I’m not confident that the hard problem of consciousness can be answered empirically. Thus, I find a more tractable question is, “What do people mean when they say ‘consciousness’?” Top-down definitions of consciousness (e.g. “complexity” or “integration”) seem to miss the point. We can always come up with systems that meet these definitions of consciousness but don’t fit our intuitions of consciousness. For example, some have speculated that corporations may be conscious, but I think that few people would be willing to accept this conclusion. So what if we skipped the pretense and started with the intuitions, instead of trying to stretch definitions to fit our intuitions? Many people seem to have the following intuitions: humans are certainly conscious, animals are less conscious (and their consciousness decreases as their similarity to humans decreases), plants are not conscious, computers are only conscious if they behave similarly to human cognitive processes (e.g. by simulating human brains).

Defining consciousness as similarity to one’s own mind captures many of these intuitions, though it leads to some unpleasant conclusions. For example, it would lead to some degree of moral egotism. Additionally, from this perspective, I would view someone in Sub-Saharan Africa as less conscious than a fellow American. I’m very reluctant to accept these conclusions. One consolation is that the effects of this egotism would be negligible, since most humans are very similar to me. Also, these bullets are easier to bite than some others, such as conscious corporations. Finally, these conclusions are somewhat in line with “common-sense” ethics, which accepts slight egotism and strong kin preference.

Furthermore, egotism is implicitly central to discussions of consciousness. Thought experiments about qualia are about one’s personal experience with, for example, the color red. When we ask, “What is it like to be a bat?”, we are asking “What is it like for me to be a bat?”

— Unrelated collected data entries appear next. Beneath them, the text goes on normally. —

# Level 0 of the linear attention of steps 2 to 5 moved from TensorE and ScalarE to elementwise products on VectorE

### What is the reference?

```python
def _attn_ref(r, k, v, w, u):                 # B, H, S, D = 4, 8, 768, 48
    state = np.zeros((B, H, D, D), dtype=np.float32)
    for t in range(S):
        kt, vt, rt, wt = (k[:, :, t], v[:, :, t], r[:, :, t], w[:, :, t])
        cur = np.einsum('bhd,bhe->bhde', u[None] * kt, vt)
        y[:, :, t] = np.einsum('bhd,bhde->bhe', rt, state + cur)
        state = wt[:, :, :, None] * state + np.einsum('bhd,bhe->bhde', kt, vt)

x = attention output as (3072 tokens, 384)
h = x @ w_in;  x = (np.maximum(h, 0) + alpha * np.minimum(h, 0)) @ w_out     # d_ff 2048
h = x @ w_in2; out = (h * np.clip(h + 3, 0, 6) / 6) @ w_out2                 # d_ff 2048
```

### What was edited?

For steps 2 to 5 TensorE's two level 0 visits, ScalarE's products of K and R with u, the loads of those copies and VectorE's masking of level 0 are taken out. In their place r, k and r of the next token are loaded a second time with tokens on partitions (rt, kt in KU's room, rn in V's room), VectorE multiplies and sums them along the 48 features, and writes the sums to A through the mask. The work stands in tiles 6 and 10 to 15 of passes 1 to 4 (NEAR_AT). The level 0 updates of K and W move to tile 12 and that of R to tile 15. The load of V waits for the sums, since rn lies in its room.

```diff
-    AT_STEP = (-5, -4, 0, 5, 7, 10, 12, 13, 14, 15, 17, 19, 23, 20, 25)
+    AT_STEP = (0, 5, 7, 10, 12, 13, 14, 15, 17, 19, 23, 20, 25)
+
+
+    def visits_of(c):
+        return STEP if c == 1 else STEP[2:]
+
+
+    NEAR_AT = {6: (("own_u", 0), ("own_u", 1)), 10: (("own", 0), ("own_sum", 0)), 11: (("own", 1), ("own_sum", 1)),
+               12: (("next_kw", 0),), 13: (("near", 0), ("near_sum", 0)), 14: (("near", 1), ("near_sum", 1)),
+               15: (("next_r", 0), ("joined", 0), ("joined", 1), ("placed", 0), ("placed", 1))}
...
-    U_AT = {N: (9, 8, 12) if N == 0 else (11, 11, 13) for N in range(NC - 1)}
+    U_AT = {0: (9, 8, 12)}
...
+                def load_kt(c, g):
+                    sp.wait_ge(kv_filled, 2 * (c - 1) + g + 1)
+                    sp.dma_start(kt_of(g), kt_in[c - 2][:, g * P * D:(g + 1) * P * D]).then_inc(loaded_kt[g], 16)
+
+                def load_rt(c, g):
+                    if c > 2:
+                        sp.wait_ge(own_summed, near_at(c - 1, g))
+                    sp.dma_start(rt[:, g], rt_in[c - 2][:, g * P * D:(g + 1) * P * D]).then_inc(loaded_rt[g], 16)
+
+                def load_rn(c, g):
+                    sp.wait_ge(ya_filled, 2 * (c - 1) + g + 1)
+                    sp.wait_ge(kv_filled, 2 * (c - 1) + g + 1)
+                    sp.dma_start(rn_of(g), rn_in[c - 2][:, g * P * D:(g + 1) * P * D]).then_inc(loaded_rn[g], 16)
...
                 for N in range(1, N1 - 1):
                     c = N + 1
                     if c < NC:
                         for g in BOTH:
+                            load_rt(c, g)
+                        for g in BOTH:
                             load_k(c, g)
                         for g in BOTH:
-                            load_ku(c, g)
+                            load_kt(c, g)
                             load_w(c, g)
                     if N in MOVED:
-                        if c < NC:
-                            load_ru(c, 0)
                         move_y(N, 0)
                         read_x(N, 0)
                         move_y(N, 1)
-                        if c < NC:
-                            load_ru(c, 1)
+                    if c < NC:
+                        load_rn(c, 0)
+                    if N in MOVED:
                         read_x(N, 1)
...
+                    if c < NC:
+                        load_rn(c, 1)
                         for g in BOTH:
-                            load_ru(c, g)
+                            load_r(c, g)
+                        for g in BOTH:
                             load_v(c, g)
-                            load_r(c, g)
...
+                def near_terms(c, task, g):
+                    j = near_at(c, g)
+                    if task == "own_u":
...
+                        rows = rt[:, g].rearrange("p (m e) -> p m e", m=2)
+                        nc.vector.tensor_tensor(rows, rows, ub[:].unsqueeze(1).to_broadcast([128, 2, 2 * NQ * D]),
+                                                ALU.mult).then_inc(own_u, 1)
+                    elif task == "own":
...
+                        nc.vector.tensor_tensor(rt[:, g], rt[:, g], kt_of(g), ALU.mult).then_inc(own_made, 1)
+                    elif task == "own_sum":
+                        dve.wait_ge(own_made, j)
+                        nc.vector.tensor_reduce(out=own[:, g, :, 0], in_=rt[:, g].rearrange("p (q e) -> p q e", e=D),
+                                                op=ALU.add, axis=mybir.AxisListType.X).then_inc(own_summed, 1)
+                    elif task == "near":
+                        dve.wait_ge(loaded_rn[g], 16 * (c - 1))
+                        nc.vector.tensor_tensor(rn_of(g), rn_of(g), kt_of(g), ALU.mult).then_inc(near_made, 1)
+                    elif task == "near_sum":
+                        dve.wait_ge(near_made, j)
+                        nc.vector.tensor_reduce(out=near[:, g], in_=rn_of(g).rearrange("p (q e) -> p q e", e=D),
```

The spectrum of personal identity

The problem of personal identity has been frequently discussed in the philosophical literature. If I’m constantly changing, down to the cellular level, then, like the ship of Theseus, how can I maintain a constant personal identity? Open individualism rejects the idea of personal identity entirely and asserts that all consciousness is one. This seems too vague to me. Instead, I view personal identity as a spectrum, based on similarity to my current self. The self of five minutes ago is more “me” than the self of five years ago, who is more “me” than Mike, a middle-aged Republican farmer in Iowa. Mike is far more “me” than Mike’s chicken.

Changing the status quo is death

Transhumanists note status quo bias in common objections to human enhancement: people are reluctant to accept changes to themselves or their societies, even if these changes appear objectively better. However, to some degree this bias can be viewed as rational. If I were to become Mike and lose all trace of my previous self, I would view this as almost as bad as death, even though Mike is happy. Of course, there are tradeoffs between self-improvement and status quo preservation. I don’t want to retain all features of my current mind for the rest of my life, but I’m sufficiently concerned about small deaths of my personal identity that I avoid long-term mind-altering substances.